An ancient alien astronaut who visited Earth and was worshipped as a god takes Kirk as a specimen for a collection of species he’s influenced.

Plot Summary: Starfleet dispatches the Enterprise to follow an ancient space probe which scanned Earth, sent data about the planet into deep space, then self-destructed. The probe has left a propulsion trail which leads the Enterprise to a ship that uses a force field to take the form of a winged serpent. Ensign Walking Bear identifies the shape as that of the ancient Mesoamerican god Kukulkan, who appeared to the Aztec and Maya civilizations. A disembodied voice announces that the god is pleased to be recognized but that humans must face a test to ensure the survival of their race, which appears to have forgotten their ancient benefactor. Moments later, Kirk, McCoy, Scotty, and Walking Bear are transported from the Enterprise to what appears to be a massive city with elements from many ancient Earth cultures. The officers conclude that they are meant to summon Kukulkan using a crystalline device atop a pyramid, which they activate by redirecting sunlight. Kukulkan appears, but is angry that the Enterprise fired on his ship and has not forgiven humans for forgetting that he is their master and they should practice peace. He takes the crewmembers to his collection of alien specimens from the worlds he has influenced, kept happy in cages that function as holograms to distract them. Meanwhile, Spock has the Enterprise fire on Kukulkan’s ship to free the Starfleet officers. Seeing Kukulkan distracted, Kirk’s men free a Capellan power cat from its cage to give the Enterprise and the away team an advantage. Kukulkan is forced to accept that his children have outgrown his wish to oversee them. Reluctantly, Kukulkan lets them go.
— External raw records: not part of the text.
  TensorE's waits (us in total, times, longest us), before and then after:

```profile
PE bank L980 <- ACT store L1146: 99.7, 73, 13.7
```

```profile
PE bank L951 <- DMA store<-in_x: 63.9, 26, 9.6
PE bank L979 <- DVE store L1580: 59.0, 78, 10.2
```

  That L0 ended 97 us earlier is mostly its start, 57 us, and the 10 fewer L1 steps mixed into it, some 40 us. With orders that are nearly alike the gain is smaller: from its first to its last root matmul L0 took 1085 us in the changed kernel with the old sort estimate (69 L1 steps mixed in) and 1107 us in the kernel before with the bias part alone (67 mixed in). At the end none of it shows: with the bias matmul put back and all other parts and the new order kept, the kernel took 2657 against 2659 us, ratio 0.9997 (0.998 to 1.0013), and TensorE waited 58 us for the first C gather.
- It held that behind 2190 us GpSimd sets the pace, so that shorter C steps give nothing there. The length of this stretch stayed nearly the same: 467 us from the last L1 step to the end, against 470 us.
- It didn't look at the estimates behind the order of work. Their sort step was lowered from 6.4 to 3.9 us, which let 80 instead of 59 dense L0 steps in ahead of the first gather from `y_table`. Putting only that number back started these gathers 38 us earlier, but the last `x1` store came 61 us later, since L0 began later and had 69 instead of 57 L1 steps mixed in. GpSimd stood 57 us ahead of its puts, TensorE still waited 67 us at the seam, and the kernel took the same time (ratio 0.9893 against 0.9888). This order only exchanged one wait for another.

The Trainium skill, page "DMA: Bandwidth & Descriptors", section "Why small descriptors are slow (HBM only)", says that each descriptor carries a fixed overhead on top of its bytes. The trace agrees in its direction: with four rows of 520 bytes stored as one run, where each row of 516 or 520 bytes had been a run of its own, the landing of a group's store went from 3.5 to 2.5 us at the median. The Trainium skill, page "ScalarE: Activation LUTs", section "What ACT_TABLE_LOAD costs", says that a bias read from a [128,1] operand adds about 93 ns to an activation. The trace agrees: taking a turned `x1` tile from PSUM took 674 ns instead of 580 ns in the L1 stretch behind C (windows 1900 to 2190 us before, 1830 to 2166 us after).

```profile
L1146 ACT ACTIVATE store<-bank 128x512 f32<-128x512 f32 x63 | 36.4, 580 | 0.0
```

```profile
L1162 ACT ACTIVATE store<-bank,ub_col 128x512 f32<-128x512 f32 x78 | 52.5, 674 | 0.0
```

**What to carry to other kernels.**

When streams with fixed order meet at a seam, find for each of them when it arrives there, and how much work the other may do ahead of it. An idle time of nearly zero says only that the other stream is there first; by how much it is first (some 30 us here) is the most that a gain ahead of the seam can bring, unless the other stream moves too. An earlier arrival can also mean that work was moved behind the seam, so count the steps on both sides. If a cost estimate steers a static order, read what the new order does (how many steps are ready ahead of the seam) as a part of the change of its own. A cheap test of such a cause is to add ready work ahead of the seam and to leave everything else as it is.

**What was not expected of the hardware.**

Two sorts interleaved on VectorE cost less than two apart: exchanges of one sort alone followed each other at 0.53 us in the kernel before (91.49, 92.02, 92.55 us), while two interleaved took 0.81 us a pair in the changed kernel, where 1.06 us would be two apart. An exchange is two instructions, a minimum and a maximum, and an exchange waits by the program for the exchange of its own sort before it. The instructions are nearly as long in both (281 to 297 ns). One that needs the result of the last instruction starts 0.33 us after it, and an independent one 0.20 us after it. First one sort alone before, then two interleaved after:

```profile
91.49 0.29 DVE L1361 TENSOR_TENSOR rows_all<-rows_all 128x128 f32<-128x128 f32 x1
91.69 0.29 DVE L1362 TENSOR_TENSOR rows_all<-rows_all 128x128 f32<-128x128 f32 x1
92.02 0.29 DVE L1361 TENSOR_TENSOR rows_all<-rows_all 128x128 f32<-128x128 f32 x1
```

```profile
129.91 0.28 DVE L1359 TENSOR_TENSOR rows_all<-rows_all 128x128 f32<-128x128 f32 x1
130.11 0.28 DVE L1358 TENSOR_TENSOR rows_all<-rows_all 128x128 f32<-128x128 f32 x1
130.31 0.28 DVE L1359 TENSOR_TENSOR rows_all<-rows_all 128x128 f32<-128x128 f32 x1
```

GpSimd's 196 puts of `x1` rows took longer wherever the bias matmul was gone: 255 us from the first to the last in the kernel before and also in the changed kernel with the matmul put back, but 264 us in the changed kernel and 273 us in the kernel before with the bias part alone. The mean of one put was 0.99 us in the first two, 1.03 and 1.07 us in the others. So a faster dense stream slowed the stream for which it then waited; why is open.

Analysis: Take “Who Mourns for Adonais” and “The Menagerie” smashed together with a bit of “The Apple” and some sloppy prehistory, stick in a Shakespearean quote like “The Conscience of the King” and toss in a Native American crewmember in the name of Infinite Diversity in Infinite Combinations, and you end up with “How Sharper Than a Serpent’s Tooth,” which has entertaining visuals but not much else going for it. I don’t much like science fiction stories which human breakthroughs are credited to alien intervention, particularly on a show like Star Trek which has always insisted that human willpower has been a driving impetus for innovation and intellectual development rather than a brute force that needed a benevolent deity to rein it in. So I’m not predisposed to like Kukulkan in the first place, particularly since this isn’t the Mayan deity associated with the sun god but a mishmash of dragon legends taking credit for nearly all of humanity’s early triumphs. I understand that the writers didn’t want to commit the bigoted slight of suggesting that Native American pyramids couldn’t have been built without divine intervention while other architectectural wonders might have arisen purely from human efforts – the much more recent fourth Indiana Jones film is infuriating in this regard – but in an effort to make the divine intervention universal, the show erases everything that’s unique and interesting about the Mesoamerican cultures to whom Kukulkan was important.
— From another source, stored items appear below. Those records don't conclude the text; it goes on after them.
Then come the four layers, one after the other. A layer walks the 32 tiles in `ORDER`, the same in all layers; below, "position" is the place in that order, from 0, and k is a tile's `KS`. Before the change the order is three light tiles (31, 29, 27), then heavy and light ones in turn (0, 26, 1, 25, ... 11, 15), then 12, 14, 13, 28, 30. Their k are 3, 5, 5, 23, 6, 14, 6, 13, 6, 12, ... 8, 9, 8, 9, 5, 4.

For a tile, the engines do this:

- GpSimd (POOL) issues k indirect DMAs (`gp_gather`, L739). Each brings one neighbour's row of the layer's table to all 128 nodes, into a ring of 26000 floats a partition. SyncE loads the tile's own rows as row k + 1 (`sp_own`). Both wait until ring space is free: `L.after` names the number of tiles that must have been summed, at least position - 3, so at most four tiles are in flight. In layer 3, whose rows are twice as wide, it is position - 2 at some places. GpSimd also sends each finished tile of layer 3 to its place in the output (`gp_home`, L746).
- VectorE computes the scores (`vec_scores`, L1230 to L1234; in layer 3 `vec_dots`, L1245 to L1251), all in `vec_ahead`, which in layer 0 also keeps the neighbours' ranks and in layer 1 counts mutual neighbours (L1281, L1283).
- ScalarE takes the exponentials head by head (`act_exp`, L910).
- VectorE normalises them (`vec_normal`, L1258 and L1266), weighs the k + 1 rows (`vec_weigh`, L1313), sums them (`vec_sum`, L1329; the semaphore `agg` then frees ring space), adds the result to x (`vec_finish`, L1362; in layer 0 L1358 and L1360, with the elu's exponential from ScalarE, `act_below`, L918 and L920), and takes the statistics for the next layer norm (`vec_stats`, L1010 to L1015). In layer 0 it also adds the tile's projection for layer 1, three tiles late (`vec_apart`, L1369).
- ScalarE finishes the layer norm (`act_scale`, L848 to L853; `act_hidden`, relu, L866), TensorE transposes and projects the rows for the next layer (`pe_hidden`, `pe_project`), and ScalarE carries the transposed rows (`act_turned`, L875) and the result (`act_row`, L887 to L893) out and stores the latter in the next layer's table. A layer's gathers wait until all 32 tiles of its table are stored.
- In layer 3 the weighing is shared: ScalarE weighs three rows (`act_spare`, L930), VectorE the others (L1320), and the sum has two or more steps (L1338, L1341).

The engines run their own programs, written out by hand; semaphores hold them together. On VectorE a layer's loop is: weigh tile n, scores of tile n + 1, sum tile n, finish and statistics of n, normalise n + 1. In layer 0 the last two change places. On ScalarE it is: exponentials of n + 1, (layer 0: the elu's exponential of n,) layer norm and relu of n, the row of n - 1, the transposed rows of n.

The same problem occurs with Ensign Walking Bear, who is in many ways a prototype for Voyager‘s Chakotay. In an effort to represent more than one Native American culture, the show really doesn’t present any; we’re told that he’s a Comanche and a student of ancient Earth history, but he doesn’t tell us where his own name comes from, let alone what appealed to him about joining Starfleet and practicing the problematic Prime Directive as an outsider approaching indigenous populations. The character’s role could just as easily have been filled by Sulu, who might know something about ancient Japanese dragon legends because of the interest in ancient Japanese culture we were shown in early original series episodes. It’s aggravating that Scotty’s Highland heritage and McCoy’s Southern pride remain entirely recognizable from their 20th century stereotypes, but we know more about Vulcan culture of the future than we do about African, Asian, or Native American regional differences and developments. Given Kirk’s apparent ignorance of all South American mythology, though he was familiar enough with Apollo, it seems likely that Kukulkan knows more about Ensign Walking Bear’s heritage than most people on Earth. I’m surprised none of the historians and anthropologists on the Enterprise want to stay and study this influential alien, to learn how prehistoric meddling without any sort of Prime Directive affected the course of Earth’s development.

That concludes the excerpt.